明日くらいは外出して京都でやってる大津萌乃の個展とtoi booksとそこでやっている「ランバーロール展」に行こうかなと思っている。
これまでの4日間の休み中はだいたい寝ていて、合間に洗い物とか洗濯とか掃除とか、仕事してるとほとんどちゃんとできていなかったようなことをしていた。
生活が一旦停滞したり疎かになると、なかなかそこから持ち直すのが難しくなるけれど、2年前に引っ越してきたときから、そこだけは諦めずにちゃんとしようと思っていて、いまさらながらに人が日曜日の朝から部屋中を掃除している意味がわかったりしたんだった。
最初の3日はほとんど家で寝ていて、でもそれは必要だったなって思う。
寝て余裕ができたから扇風機を解体してきれいにしたり、うまくいっていなかったスマホから家電を操作するアプリの設定をやりなおしたり、先延ばしにしていた予定を立てたりした。

今年になってから人に本を紹介されることが多くなって、最初は感想のために読んでいることが多かったんだけど、それでも面白くなってきて、夏前から毎日なんらかの小説を読んでいるようになった。
昔から漫画でもそうなのだけど、ちょっとしたシーンとかエピソードに心が引っかかり、本を閉じてそのことを頭の中で転がしたり考えたり、先を読むのが怖くなったりして、なかなか進まない。
Xで植田りょうたろうが、本をちょっと読んだらその内容を頭の中で(架空の)誰かに話して聞かせてしまう、というようなことを描いていて、本当にそうだなって思った。
他の人はどうなのか未だにわからないけど、本当に子供の頃からわたしも頭の中で常に喋っている自分がいてうるさかった。
あとは、高島鈴がちょっと前にどこか忘れたけどSNSで、本は読みきらなくってもいいよ、というようなことを言っていて、ああそうだなあと思ったりした。
そんなことがあって、本当に久しぶりな感じで本をずっと読んでいたり、面白そうな本を探したりすることをするようになった。
読んでいて思うのは、本の側からは拒まれてはいなかったんだな、ってことだ。
最近は気持ちが不安定なときも多いのだけど、本は大抵がそんなに難しくない言葉のセットで書かれていて、それを順番に読み進めていけばいい。

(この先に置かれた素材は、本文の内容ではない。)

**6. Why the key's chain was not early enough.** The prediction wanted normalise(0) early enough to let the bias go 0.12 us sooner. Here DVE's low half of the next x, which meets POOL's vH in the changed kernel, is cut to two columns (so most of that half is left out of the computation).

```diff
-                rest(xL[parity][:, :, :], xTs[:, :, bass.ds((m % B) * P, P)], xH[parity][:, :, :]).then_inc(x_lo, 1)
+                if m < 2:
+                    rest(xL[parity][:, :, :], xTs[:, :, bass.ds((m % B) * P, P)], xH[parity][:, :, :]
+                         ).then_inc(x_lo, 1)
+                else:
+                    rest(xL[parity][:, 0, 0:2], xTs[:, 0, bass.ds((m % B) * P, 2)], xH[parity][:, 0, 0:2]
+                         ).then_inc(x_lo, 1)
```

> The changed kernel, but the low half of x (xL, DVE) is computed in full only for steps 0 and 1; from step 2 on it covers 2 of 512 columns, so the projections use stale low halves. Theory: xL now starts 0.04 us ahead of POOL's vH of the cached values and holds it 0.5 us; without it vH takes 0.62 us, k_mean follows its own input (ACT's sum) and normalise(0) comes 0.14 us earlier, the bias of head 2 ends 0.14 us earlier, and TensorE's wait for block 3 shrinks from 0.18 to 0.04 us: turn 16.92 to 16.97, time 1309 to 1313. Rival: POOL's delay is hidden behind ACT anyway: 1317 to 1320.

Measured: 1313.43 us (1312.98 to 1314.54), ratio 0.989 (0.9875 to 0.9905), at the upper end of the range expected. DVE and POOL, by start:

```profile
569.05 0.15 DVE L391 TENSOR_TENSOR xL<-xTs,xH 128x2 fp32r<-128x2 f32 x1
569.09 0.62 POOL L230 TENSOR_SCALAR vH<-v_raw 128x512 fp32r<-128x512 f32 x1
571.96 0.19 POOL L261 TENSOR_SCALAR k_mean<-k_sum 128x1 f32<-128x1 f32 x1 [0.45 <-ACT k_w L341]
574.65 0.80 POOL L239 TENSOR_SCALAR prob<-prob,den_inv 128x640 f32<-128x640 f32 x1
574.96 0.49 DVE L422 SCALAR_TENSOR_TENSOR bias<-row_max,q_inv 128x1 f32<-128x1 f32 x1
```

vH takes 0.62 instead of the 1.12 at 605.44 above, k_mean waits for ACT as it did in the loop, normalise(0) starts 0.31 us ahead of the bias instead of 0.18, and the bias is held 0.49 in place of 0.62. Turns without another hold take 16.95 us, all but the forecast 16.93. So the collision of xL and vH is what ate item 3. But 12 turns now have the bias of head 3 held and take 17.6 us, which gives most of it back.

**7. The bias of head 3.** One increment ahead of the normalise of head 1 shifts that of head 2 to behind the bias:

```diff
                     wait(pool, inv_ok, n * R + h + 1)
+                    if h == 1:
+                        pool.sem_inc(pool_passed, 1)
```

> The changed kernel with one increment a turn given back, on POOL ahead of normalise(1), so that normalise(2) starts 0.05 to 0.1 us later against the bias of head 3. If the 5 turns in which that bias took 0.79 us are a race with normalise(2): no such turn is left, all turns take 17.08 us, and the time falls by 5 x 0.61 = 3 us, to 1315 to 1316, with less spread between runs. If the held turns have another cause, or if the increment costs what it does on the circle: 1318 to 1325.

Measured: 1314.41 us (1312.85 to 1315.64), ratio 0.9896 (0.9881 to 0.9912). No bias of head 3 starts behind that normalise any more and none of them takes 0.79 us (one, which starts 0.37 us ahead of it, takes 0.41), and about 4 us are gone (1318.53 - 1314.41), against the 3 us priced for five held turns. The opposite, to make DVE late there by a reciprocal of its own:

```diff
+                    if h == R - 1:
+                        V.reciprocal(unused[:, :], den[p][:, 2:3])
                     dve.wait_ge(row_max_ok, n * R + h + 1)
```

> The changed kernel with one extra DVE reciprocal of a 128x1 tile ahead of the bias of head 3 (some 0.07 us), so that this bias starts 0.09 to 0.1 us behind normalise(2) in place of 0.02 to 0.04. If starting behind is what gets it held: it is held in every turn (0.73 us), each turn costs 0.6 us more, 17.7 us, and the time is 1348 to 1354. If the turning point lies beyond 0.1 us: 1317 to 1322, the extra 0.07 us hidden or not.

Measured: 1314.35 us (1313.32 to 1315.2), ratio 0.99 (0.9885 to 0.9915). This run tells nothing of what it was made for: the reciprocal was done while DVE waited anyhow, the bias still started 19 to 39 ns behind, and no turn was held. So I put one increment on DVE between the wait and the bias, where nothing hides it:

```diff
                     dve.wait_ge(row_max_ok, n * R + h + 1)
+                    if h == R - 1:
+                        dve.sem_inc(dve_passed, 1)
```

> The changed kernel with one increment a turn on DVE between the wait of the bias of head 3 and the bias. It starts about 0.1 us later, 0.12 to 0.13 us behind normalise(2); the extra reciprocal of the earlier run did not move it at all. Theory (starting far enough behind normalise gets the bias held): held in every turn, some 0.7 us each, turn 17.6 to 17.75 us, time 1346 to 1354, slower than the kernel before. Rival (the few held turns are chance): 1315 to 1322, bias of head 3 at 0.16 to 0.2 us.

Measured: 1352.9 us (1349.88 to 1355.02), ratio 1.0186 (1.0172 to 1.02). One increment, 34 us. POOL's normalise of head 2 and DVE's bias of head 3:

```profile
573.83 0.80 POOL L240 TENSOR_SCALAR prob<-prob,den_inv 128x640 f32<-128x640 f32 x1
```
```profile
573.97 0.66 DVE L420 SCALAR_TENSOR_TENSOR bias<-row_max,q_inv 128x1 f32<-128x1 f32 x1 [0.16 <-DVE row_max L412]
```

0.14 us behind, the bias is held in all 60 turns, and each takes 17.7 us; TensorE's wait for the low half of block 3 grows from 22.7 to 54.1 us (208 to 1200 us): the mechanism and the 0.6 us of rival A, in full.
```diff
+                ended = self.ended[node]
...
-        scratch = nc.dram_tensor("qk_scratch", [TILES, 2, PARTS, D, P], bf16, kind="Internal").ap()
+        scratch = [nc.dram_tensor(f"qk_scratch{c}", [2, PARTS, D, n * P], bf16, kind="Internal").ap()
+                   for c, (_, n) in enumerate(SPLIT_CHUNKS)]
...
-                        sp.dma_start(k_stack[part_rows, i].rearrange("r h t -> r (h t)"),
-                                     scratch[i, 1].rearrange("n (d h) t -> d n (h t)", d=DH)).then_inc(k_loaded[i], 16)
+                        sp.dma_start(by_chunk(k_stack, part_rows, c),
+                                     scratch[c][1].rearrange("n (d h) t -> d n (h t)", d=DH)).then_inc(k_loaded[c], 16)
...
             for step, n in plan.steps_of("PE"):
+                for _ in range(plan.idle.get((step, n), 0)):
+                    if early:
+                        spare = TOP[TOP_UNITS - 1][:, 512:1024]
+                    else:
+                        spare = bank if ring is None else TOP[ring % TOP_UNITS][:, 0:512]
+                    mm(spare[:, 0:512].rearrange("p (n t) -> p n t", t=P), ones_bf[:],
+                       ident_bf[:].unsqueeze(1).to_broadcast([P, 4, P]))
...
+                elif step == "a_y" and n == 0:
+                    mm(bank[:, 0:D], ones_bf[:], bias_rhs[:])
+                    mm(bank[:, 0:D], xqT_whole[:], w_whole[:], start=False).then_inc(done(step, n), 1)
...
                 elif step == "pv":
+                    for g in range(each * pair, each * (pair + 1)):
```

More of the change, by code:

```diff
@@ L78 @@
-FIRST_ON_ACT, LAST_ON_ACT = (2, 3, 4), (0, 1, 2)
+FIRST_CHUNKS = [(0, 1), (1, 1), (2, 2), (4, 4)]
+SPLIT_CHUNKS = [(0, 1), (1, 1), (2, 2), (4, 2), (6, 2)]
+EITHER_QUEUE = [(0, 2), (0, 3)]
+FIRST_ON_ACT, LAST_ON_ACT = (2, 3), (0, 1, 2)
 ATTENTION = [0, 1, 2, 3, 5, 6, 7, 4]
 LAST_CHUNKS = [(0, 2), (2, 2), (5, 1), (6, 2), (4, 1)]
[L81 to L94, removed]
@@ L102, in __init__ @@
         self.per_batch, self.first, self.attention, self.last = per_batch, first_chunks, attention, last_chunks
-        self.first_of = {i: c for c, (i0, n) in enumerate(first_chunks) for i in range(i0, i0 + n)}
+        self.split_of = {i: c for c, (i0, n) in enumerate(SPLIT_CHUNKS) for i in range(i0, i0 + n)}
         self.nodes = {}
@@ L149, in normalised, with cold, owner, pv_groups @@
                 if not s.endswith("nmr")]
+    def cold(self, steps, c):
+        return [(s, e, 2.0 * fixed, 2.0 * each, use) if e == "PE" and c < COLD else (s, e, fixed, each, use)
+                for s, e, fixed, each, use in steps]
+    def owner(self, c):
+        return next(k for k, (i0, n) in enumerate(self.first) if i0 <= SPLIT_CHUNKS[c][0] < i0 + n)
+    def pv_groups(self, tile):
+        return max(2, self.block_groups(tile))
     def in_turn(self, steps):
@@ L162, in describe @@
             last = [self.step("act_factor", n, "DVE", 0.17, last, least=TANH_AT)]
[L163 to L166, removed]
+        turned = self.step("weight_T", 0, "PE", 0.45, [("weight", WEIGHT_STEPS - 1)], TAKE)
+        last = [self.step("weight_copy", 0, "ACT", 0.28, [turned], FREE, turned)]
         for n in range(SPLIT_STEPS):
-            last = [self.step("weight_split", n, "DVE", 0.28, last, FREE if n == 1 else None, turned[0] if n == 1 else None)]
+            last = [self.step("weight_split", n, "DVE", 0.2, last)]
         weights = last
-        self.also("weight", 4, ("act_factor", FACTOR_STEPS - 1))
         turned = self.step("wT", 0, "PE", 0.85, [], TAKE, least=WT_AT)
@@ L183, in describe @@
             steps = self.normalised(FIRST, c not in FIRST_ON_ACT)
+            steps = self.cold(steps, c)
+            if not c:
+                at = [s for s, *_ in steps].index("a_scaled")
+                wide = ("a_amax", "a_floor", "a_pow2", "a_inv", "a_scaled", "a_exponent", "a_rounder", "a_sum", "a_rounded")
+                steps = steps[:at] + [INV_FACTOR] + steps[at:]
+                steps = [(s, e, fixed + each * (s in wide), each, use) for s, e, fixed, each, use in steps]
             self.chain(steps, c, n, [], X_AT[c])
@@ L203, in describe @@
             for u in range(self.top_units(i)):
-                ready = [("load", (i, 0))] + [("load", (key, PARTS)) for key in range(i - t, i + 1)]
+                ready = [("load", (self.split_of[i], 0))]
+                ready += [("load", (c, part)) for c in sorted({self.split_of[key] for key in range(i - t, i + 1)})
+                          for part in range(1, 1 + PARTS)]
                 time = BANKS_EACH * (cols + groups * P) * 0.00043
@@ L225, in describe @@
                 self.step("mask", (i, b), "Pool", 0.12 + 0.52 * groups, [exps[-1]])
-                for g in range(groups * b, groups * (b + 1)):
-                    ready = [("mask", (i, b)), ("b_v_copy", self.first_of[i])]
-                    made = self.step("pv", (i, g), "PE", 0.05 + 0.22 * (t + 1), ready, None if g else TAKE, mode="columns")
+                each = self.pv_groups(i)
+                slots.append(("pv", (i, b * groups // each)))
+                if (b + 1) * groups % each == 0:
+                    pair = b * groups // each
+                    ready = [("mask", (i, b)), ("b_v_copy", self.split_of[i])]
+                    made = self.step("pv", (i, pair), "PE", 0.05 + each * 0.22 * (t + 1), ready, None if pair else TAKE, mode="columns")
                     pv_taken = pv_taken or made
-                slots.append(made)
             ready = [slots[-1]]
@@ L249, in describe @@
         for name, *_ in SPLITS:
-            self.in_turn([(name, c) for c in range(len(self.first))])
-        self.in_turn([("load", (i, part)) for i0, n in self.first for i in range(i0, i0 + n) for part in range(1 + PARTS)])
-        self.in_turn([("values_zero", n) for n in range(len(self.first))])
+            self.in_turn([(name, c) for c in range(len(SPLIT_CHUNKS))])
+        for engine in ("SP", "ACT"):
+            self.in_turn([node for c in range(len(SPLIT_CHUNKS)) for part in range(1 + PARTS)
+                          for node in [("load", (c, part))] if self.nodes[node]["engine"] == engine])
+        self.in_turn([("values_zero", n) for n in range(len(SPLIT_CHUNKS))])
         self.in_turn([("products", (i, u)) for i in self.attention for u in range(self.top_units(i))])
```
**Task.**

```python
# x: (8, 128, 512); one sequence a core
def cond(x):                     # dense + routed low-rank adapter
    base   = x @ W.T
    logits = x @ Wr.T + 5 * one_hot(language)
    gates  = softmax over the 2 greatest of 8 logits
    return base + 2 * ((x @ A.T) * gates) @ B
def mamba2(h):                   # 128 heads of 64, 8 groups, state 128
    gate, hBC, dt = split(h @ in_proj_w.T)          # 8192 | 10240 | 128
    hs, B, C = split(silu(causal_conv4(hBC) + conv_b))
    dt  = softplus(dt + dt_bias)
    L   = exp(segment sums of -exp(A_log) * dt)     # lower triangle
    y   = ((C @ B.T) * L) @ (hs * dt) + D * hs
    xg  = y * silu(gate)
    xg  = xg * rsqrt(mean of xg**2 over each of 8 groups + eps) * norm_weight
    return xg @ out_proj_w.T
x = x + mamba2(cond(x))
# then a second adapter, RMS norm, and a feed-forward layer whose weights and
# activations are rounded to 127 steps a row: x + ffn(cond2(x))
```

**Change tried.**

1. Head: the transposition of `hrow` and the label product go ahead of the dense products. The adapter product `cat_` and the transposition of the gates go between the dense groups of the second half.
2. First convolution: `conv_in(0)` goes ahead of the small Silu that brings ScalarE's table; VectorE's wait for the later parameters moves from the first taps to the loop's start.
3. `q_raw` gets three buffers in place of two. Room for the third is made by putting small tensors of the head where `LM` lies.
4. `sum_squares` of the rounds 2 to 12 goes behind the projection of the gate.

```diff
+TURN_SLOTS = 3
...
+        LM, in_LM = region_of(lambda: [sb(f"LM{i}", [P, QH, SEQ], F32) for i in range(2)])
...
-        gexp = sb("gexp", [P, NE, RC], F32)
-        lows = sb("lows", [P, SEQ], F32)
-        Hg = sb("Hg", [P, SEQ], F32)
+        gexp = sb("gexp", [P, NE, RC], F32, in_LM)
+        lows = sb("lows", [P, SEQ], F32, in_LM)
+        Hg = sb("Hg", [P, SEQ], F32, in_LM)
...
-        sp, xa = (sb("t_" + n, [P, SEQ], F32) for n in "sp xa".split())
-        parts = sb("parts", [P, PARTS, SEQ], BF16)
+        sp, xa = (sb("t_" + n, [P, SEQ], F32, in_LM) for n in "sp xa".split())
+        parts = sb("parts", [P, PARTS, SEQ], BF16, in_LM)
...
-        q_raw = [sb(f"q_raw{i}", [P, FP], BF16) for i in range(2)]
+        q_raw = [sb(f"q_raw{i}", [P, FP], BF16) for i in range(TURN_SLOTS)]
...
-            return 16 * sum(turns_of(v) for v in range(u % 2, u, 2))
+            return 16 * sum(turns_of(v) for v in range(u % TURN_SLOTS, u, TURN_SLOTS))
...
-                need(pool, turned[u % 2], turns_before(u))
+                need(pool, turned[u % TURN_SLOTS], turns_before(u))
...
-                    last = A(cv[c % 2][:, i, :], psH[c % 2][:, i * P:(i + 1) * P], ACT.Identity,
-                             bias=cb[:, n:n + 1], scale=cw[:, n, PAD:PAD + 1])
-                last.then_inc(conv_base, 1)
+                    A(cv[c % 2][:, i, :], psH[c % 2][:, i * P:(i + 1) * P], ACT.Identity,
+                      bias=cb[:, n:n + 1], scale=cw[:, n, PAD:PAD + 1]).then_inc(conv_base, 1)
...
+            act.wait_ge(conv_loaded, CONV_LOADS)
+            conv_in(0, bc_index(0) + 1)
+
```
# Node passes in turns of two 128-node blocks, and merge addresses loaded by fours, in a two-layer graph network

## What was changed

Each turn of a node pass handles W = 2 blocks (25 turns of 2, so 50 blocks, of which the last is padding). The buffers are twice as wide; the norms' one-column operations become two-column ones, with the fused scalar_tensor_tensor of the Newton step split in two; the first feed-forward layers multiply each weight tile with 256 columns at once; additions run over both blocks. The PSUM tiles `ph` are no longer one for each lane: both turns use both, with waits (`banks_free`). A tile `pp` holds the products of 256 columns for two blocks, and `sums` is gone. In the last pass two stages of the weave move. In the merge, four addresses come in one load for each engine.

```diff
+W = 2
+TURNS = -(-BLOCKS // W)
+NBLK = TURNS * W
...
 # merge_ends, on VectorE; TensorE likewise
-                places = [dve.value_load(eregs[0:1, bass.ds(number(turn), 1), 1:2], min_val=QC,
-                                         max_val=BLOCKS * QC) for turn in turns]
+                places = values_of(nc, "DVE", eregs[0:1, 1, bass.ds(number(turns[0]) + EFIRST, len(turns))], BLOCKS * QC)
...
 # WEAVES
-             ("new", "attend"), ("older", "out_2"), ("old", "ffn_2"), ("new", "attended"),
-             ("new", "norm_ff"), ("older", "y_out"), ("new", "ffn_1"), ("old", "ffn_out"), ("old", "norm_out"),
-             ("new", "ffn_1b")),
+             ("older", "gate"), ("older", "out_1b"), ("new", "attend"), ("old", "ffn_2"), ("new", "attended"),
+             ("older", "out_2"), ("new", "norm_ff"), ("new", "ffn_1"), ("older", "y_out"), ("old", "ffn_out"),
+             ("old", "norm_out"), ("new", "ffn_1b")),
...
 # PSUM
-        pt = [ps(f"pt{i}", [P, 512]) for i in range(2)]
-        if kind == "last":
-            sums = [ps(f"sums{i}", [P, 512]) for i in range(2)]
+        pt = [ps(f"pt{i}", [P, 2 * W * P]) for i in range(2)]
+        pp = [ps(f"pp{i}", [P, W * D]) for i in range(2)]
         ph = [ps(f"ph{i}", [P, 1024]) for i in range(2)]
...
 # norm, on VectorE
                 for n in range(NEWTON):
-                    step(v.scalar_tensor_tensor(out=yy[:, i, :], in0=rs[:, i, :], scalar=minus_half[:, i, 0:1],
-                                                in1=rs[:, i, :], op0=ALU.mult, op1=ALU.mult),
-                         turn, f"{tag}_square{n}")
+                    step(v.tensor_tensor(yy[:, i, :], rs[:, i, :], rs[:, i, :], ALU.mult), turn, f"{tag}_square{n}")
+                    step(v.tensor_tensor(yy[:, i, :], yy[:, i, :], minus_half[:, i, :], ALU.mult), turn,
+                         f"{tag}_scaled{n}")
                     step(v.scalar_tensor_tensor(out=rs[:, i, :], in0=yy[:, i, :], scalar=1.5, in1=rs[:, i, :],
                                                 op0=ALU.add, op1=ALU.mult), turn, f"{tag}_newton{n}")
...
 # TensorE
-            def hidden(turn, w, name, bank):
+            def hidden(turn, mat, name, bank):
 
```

そのことが、とても自分には開かれていて優しいことのように思えたんだった。
というわけで、何冊かの本を並行してちょっとずつ読んでいる、という状態なのだった。

最近読んだ本では、「ユニヴァースのこども」がとてもよかった。
中井敦子さんと森岡素直さんの2人が編集者に向けて送ったボイスレターが文字に起こされたもので、「戸籍上は女性」の2人が自分の性をどう見つめてきたのか、どんな心の変化と周囲との繋がりによってこどもを迎えることになったのかについて語られている本だ。
興味深いとかそんなことではなくて、ほとんど全てを自分のことだと思って読んだ。
どれだけセクマイに関する理解や説明する言葉ができても、そこにうまく収まらない苦しさを抱えて、最後には多分わがままな自己表現がしたいだけなんだろうな、ってところまで思って「そのままでいる」だけのことを諦めようとしている自分のような人がいたら、本当に読んでほしい。
あなたと一緒にこれまであなたが生きてきた日々のことを考えて、そのあとでも絶対にあなたをカテゴライズしようとしない人たちが、少なくともここにはいる。